There is a helper function for this purpose,
pygeode.formats.multifile.check_multi()
.
Saving to files¶
In contrast to reading files, saving PyGeode variables and datasets to disk is
typically a much simpler operation, and we’ve seen examples of this already in
a couple places in this tutorial. The save()
method takes a filename and
either a single Var
object, or a Dataset
object (in fact it
uses the helper function asdataset()
which recognizes various other
kinds of collections of variables as well). As with reading files, writing to
NetCDF files is the best supported option. By default, PyGeode writes NetCDF
version 3 format files for greater compatibility, but this version has a number
of limitations, including a maximum file size. Alternatively, version 4 format
files can be written by specifying
In [30]: pyg.save('sample_data/file_v4.nc', t1, version=4)

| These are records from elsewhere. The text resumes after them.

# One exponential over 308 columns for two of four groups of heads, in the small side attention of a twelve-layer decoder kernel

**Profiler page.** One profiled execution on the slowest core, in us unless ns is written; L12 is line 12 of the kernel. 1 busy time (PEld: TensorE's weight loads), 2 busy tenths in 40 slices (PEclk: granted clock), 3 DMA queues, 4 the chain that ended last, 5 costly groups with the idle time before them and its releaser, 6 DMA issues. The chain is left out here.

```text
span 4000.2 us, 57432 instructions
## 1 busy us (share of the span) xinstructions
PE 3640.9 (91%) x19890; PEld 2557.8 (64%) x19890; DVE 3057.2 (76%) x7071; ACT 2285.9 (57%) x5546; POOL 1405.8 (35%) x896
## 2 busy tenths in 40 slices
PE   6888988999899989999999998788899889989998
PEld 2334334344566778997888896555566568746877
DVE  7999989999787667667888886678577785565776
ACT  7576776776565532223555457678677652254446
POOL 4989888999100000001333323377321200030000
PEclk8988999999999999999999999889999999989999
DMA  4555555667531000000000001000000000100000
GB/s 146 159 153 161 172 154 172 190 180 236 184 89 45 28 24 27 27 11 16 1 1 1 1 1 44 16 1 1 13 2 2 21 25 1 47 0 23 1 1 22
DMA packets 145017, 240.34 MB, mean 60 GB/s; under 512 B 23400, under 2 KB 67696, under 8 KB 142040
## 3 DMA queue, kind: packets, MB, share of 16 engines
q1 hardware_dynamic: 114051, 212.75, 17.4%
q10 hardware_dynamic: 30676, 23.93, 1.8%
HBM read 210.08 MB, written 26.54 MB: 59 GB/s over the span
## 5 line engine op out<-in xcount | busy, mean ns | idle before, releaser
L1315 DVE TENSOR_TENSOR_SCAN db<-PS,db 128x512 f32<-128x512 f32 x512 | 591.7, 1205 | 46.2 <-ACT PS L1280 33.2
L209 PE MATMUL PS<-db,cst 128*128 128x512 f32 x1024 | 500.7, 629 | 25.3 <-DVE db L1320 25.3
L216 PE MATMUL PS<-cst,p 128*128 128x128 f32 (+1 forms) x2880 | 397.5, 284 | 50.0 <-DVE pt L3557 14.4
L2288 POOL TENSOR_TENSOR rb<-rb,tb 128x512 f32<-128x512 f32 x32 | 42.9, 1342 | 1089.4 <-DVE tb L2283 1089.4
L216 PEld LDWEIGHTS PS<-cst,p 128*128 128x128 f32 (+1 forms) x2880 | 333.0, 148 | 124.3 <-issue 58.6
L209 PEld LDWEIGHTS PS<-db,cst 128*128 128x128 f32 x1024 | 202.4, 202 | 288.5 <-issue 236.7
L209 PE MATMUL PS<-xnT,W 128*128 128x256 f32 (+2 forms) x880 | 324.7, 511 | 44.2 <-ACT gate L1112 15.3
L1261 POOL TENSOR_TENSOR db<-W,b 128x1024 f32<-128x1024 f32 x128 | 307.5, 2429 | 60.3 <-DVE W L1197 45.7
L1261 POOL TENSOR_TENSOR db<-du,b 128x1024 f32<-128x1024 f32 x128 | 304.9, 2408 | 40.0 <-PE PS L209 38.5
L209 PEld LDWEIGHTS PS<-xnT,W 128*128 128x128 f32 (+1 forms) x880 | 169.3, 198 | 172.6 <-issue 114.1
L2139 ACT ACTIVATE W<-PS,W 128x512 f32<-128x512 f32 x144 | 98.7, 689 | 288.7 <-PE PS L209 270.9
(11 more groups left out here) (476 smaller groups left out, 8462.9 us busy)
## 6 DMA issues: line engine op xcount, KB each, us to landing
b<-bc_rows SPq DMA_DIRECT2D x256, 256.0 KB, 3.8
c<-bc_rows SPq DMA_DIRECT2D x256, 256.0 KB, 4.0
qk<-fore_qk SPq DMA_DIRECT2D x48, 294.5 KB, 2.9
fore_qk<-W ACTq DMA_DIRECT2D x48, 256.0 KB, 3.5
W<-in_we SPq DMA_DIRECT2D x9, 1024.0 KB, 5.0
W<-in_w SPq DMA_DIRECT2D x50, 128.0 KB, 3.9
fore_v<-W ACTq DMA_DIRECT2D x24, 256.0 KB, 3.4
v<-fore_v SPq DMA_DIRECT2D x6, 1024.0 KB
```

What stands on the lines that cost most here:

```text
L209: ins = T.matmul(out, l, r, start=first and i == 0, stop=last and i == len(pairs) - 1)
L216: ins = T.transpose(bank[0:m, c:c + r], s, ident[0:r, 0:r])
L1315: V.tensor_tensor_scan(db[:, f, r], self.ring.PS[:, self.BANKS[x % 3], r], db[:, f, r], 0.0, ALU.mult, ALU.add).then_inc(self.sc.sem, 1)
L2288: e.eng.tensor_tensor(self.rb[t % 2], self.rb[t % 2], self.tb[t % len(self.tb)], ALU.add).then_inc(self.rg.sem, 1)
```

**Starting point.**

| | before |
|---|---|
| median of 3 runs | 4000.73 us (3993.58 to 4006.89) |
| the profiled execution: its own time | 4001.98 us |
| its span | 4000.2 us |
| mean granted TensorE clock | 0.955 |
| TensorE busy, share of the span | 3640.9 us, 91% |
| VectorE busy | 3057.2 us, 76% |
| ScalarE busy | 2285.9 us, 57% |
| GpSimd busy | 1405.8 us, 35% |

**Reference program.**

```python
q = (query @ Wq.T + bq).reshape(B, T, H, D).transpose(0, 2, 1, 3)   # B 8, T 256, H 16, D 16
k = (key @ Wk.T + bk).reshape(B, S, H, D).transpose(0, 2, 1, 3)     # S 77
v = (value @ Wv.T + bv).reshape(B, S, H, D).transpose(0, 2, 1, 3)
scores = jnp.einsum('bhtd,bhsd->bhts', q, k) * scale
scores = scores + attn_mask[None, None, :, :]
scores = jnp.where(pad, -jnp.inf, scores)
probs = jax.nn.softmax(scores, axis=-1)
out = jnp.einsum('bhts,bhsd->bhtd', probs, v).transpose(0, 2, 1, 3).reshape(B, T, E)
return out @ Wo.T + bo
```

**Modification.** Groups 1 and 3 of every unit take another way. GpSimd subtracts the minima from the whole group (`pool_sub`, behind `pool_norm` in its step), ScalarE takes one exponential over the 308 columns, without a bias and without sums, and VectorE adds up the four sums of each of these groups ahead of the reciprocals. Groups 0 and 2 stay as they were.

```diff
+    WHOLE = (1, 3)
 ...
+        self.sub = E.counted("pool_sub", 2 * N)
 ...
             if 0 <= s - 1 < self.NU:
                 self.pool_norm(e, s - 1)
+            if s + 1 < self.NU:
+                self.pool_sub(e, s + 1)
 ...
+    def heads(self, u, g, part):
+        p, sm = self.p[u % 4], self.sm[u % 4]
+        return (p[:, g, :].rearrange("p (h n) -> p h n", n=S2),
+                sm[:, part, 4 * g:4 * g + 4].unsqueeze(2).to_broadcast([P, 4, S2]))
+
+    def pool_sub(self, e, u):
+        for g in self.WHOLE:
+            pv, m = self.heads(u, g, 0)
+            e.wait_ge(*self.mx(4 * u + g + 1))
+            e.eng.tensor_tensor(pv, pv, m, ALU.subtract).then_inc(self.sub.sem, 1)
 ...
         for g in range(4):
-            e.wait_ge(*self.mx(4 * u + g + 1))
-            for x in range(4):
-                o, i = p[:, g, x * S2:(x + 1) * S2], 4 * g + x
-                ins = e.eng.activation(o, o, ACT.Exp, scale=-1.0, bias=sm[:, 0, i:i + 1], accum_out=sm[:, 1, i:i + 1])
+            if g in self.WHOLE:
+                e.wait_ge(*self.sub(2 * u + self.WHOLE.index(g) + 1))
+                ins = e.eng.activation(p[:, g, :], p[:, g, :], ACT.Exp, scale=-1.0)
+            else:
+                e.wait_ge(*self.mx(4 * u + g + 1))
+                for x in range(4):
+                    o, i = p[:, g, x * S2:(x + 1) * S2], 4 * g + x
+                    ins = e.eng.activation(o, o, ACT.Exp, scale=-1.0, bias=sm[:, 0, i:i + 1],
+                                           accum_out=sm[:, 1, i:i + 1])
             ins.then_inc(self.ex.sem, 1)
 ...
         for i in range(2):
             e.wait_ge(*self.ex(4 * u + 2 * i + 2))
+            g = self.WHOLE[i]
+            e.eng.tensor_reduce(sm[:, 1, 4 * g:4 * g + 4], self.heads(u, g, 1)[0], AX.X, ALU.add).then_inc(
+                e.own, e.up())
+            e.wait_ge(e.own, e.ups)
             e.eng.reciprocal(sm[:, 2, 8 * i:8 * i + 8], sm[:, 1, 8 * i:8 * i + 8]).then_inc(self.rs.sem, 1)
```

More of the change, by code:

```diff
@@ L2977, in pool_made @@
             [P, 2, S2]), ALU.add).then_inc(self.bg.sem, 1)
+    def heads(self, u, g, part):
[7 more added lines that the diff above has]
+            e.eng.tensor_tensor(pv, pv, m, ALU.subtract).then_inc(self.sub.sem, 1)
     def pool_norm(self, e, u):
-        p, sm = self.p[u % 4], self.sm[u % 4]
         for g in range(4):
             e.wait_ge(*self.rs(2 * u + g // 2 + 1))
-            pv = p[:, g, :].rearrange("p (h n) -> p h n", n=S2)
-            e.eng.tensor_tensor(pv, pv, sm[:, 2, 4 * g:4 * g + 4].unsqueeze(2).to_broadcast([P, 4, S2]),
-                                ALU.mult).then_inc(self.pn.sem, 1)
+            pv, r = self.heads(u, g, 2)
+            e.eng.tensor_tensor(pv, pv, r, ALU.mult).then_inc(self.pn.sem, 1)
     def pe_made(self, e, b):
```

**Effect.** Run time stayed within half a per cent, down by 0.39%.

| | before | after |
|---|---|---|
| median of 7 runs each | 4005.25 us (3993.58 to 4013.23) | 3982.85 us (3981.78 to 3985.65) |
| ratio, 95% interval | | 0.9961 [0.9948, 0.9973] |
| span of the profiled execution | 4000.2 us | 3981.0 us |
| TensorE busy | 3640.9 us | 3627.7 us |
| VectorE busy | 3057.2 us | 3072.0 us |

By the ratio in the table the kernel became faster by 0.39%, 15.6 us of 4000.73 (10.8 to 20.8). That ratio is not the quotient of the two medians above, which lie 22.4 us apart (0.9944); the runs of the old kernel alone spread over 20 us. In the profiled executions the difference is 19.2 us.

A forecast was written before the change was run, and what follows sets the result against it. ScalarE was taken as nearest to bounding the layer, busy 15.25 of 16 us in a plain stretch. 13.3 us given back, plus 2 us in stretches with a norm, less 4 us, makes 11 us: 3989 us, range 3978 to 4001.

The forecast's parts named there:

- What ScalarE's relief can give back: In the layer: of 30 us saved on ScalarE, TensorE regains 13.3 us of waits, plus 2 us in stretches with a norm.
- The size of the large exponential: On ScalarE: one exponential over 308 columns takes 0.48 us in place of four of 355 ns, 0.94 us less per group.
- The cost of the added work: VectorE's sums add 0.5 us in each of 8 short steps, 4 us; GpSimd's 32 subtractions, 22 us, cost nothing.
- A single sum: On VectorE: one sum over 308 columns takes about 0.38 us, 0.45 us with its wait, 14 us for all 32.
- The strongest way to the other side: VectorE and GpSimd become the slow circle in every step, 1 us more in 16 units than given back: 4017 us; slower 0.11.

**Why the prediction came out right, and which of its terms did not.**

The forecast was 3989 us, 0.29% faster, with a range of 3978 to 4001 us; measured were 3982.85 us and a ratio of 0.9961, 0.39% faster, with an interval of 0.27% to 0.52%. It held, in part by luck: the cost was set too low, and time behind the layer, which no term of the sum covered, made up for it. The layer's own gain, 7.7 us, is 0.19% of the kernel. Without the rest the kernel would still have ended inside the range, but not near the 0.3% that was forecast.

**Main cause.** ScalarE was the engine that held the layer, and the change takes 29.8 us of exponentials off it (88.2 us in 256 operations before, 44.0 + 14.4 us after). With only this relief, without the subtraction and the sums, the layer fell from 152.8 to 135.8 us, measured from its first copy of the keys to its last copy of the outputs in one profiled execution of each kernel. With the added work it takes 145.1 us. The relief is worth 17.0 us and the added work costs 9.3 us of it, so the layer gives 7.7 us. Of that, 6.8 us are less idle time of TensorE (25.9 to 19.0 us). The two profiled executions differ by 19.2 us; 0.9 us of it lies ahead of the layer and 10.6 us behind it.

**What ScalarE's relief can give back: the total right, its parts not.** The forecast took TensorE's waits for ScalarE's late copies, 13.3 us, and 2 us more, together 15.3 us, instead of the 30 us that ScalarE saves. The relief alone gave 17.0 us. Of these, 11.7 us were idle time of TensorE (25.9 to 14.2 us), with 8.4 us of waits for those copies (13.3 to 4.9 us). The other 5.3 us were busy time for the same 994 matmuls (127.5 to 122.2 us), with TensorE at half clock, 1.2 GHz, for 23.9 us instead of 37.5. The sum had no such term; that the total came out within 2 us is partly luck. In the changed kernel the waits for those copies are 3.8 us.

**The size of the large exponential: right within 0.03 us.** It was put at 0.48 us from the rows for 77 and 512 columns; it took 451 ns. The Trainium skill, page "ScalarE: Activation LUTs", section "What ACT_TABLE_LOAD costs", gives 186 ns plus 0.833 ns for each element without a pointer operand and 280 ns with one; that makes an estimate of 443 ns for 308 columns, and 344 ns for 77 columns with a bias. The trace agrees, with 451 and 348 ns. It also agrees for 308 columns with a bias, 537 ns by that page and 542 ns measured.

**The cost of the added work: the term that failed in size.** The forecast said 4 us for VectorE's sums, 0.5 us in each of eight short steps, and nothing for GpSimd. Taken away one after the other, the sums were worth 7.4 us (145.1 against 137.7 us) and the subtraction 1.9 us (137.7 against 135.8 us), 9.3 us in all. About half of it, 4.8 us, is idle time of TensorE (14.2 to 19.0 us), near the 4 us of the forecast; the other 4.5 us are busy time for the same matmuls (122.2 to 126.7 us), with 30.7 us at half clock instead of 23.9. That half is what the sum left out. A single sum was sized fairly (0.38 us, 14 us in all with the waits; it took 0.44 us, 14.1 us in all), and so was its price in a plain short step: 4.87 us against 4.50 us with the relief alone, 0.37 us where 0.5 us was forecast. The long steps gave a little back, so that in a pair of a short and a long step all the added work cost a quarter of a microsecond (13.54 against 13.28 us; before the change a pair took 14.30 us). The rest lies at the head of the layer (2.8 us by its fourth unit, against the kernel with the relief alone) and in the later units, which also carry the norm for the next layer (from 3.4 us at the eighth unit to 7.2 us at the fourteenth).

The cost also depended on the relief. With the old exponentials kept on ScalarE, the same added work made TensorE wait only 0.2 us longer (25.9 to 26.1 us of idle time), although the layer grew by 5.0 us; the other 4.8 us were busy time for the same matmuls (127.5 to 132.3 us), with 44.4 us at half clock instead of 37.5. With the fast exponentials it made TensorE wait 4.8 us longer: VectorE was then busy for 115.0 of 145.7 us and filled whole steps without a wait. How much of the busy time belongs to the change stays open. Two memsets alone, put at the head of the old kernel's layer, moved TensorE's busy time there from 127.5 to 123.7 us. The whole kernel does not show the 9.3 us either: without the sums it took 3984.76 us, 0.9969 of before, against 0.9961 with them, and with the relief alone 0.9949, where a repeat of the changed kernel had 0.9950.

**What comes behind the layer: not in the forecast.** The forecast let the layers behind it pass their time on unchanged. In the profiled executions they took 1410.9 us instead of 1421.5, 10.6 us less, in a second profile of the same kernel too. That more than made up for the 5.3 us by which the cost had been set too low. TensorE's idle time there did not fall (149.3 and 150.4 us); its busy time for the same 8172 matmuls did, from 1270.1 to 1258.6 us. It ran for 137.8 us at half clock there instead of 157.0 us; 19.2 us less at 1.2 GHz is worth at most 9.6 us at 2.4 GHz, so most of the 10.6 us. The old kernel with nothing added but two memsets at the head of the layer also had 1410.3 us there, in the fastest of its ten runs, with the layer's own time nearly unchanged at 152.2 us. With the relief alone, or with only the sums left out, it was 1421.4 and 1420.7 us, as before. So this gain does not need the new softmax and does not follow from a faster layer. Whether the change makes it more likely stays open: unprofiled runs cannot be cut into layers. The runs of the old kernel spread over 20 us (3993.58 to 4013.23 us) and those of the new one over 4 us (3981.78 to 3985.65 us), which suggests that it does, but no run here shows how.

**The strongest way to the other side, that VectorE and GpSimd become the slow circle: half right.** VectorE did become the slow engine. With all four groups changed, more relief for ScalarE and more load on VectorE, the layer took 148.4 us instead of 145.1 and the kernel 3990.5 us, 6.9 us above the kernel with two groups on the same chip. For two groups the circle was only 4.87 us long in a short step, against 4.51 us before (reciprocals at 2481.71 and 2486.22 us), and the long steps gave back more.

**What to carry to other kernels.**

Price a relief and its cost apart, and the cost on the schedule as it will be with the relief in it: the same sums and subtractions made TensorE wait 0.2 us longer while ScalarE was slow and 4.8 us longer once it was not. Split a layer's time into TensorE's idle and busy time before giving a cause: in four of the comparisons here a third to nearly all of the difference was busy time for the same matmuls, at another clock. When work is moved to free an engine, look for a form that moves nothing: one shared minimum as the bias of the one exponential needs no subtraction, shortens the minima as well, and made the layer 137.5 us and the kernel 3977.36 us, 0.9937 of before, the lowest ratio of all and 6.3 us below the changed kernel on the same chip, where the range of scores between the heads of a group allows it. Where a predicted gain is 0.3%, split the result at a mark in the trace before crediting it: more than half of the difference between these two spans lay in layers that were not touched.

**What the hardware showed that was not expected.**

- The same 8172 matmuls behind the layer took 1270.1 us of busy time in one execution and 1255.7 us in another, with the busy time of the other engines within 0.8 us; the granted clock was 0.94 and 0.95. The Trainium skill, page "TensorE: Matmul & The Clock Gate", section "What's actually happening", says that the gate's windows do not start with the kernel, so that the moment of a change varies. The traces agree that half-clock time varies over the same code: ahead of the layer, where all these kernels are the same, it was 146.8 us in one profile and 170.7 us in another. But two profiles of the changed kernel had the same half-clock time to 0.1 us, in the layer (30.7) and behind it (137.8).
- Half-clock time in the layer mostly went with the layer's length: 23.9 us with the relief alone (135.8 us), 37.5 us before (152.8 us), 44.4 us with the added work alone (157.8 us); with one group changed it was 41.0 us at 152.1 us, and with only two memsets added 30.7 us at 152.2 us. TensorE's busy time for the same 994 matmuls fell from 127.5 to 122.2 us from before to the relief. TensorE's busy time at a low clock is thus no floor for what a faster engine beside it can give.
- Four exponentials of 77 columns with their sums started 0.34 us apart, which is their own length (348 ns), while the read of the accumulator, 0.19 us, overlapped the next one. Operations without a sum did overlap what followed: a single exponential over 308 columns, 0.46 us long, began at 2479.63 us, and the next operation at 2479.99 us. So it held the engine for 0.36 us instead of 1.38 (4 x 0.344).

which permits larger files to be written. There are several other options,
including built-in compression (this is a feature of the NetCDF 4 library), and
packing, which can be done in any format. See save()
for details.
If you have a large dataset you wish to write out in multiple files, you can simply select the subset you wish before saving the variable or dataset to disk.